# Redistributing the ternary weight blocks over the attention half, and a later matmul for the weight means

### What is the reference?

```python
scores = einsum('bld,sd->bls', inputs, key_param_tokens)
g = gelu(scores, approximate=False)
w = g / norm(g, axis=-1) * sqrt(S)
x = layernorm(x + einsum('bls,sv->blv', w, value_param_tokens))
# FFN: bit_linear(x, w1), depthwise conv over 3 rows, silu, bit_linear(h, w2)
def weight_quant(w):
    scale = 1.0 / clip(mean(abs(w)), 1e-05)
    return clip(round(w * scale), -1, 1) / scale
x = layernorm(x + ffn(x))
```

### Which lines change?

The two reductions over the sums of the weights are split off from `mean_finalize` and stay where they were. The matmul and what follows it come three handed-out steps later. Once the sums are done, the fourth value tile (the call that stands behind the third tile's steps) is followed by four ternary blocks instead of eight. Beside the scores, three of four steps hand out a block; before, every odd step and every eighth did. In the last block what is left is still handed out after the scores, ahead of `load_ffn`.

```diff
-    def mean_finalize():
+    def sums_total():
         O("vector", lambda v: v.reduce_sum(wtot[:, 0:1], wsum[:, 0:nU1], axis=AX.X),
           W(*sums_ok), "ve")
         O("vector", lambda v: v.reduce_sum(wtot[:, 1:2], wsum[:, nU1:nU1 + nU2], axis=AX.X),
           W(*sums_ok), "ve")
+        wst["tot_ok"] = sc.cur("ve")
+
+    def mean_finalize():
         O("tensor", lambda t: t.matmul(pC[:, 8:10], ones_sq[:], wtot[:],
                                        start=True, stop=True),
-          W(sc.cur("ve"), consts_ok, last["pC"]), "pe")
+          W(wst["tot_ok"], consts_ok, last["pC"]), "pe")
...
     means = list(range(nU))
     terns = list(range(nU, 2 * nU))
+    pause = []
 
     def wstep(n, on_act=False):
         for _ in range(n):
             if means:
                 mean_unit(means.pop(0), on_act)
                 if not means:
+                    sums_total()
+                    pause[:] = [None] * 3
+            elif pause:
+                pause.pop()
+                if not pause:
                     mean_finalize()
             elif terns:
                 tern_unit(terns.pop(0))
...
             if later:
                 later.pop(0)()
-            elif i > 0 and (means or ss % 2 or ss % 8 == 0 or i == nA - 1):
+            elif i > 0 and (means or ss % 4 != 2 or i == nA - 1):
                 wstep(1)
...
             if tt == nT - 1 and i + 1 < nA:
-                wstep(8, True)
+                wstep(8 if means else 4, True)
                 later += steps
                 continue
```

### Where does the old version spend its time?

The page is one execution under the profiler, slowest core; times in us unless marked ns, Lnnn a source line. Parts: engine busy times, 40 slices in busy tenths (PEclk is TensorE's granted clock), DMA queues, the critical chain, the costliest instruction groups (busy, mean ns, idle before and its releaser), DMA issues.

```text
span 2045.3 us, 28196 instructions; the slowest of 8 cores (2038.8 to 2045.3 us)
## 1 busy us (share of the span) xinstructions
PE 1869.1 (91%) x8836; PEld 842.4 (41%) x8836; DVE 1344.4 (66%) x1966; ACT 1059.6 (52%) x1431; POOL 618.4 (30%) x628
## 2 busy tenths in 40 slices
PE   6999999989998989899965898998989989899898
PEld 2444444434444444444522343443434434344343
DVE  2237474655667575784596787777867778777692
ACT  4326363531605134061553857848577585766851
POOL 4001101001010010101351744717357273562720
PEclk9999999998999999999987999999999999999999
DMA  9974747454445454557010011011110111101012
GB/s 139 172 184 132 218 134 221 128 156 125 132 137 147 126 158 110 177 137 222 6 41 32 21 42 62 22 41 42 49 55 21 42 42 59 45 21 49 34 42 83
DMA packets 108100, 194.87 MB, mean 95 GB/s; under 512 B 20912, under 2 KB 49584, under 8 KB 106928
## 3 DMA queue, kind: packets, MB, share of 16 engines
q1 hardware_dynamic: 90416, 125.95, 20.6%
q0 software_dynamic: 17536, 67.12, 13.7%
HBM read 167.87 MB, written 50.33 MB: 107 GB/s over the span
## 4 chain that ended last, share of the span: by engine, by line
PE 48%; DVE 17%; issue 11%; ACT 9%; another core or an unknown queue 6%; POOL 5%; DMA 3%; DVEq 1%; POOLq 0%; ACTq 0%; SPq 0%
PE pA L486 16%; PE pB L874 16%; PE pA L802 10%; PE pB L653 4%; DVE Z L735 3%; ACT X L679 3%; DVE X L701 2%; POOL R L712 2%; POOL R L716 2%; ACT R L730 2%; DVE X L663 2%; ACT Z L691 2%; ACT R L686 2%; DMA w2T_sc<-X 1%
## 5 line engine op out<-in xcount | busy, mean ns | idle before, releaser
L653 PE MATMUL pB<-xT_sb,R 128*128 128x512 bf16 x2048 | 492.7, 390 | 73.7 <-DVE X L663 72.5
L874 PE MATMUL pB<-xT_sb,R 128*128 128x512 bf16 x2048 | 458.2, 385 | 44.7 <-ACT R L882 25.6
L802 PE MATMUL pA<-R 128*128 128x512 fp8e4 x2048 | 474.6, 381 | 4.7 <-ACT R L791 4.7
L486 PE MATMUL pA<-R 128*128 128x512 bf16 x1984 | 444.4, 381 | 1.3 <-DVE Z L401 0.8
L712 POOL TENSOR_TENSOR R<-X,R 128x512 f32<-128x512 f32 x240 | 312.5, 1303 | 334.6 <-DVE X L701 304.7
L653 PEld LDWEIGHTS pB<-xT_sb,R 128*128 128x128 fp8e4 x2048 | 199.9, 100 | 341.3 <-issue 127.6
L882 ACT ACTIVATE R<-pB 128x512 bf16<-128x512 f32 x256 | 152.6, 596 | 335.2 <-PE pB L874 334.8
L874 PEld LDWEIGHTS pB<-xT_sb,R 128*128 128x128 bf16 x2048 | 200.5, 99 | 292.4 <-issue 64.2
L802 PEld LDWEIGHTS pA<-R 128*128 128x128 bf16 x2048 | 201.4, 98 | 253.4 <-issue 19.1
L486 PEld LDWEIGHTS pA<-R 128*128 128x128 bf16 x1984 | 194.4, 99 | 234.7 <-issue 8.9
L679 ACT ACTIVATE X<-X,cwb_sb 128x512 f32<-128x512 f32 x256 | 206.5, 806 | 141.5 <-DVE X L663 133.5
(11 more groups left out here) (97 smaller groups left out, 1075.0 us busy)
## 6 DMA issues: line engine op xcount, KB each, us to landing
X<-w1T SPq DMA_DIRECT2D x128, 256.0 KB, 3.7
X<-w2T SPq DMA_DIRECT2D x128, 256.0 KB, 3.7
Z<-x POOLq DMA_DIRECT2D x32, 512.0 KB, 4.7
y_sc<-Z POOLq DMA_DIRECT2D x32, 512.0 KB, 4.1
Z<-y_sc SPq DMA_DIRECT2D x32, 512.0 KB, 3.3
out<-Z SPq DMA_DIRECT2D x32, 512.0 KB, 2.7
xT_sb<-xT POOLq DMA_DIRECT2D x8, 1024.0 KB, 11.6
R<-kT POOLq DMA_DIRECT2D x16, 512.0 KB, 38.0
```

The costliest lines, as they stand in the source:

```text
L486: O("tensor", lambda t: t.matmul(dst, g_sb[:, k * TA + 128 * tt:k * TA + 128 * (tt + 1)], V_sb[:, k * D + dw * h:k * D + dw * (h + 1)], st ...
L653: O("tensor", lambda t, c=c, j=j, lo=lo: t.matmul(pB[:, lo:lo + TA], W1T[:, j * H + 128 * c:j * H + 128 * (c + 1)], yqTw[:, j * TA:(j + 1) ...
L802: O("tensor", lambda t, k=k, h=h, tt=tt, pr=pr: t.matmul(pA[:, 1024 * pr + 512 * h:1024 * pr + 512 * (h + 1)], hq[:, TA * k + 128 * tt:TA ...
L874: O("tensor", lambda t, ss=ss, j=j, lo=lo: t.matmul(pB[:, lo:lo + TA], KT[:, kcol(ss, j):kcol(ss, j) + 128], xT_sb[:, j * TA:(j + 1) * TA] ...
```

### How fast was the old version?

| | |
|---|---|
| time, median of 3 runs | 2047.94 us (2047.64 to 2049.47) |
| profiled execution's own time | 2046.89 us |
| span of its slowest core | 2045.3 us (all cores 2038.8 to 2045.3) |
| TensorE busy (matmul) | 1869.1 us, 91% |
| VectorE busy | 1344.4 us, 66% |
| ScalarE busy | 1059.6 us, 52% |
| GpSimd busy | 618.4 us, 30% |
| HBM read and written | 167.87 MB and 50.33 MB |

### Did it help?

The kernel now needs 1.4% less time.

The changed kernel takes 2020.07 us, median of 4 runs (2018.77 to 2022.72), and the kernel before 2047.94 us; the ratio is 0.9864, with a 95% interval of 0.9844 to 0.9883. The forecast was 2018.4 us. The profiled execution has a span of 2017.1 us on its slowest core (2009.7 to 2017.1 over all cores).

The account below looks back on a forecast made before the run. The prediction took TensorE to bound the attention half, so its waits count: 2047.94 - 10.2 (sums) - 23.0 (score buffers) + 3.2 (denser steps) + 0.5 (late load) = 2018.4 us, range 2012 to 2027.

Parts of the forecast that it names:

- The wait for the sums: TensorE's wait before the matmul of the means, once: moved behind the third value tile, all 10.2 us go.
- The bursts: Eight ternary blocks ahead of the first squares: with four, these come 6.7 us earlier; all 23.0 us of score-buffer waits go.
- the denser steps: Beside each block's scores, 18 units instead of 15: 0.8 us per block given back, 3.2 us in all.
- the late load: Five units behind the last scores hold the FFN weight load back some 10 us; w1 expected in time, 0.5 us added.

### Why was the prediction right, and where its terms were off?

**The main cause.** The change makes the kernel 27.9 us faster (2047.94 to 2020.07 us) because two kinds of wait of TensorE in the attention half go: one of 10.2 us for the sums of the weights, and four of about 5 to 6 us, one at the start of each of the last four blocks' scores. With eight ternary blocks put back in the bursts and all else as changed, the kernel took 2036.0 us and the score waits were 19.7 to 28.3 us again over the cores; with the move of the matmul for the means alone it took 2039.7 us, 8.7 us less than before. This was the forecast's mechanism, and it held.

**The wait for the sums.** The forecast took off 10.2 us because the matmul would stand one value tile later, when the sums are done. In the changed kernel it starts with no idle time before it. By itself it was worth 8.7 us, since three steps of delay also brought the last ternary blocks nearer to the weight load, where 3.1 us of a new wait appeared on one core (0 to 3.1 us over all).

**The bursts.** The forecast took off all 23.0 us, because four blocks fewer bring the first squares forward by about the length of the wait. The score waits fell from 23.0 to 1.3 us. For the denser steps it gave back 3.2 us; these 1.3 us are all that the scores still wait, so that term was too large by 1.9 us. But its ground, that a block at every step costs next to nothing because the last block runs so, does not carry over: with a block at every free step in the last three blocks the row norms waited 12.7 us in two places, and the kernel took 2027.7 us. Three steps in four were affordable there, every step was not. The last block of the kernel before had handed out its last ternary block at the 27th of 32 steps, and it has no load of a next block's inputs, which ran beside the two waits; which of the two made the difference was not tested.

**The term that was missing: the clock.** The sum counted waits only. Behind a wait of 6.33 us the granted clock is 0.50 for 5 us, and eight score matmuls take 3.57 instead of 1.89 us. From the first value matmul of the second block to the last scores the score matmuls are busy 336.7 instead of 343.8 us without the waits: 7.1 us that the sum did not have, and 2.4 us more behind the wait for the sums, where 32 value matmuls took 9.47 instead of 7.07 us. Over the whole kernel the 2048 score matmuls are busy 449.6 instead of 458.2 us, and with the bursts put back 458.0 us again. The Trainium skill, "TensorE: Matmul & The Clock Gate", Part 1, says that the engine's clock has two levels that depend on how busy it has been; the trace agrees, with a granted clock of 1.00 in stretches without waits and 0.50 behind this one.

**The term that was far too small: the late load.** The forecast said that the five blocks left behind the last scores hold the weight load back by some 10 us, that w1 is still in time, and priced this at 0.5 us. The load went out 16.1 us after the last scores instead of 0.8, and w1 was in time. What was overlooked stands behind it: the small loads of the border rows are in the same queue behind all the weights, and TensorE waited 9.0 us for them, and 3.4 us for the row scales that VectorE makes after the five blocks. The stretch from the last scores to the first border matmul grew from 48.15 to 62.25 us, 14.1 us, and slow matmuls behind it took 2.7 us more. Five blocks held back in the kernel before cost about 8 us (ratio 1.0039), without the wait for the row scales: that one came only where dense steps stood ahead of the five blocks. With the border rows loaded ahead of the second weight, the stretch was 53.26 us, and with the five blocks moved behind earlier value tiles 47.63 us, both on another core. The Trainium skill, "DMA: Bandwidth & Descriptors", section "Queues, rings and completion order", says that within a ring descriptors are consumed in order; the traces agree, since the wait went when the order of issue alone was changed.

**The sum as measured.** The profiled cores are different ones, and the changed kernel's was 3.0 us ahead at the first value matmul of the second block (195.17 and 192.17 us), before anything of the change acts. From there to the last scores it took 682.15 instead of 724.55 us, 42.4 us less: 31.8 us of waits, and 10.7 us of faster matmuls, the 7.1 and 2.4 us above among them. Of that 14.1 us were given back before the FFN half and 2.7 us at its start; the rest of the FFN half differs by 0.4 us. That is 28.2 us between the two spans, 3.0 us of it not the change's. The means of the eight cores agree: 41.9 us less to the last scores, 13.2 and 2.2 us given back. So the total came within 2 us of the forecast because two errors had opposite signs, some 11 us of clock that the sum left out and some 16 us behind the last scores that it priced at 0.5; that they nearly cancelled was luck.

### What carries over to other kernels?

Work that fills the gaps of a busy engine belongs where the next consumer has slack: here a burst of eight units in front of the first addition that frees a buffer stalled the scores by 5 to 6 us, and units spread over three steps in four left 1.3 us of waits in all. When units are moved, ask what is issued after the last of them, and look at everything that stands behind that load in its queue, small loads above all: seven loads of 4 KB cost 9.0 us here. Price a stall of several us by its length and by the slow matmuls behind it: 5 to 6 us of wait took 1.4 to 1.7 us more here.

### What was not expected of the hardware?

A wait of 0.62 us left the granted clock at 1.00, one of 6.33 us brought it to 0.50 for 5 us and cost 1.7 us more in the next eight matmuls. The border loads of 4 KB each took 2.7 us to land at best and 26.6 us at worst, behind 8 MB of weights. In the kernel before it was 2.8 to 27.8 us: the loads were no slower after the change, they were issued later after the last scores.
☆ ☆ ☆ ☆ ☆
◆ **DESCRIPTION OF THE TASK**
Write down, word for word, the lines above from the one containing "and 50.33 MB |" through the one containing "### Why was", both ends included.

◆ **TASK OUTPUT**
| HBM read and written | 167.87 MB and 50.33 MB |

### Did it help?

The kernel now needs 1.4% less time.

The changed kernel takes 2020.07 us, median of 4 runs (2018.77 to 2022.72), and the kernel before 2047.94 us; the ratio is 0.9864, with a 95% interval of 0.9844 to 0.9883. The forecast was 2018.4 us. The profiled execution has a span of 2017.1 us on its slowest core (2009.7 to 2017.1 over all cores).

The account below looks back on a forecast made before the run. The prediction took TensorE to bound the attention half, so its waits count: 2047.94 - 10.2 (sums) - 23.0 (score buffers) + 3.2 (denser steps) + 0.5 (late load) = 2018.4 us, range 2012 to 2027.

Parts of the forecast that it names:

- The wait for the sums: TensorE's wait before the matmul of the means, once: moved behind the third value tile, all 10.2 us go.
- The bursts: Eight ternary blocks ahead of the first squares: with four, these come 6.7 us earlier; all 23.0 us of score-buffer waits go.
- the denser steps: Beside each block's scores, 18 units instead of 15: 0.8 us per block given back, 3.2 us in all.
- the late load: Five units behind the last scores hold the FFN weight load back some 10 us; w1 expected in time, 0.5 us added.

### Why was the prediction right, and where its terms were off?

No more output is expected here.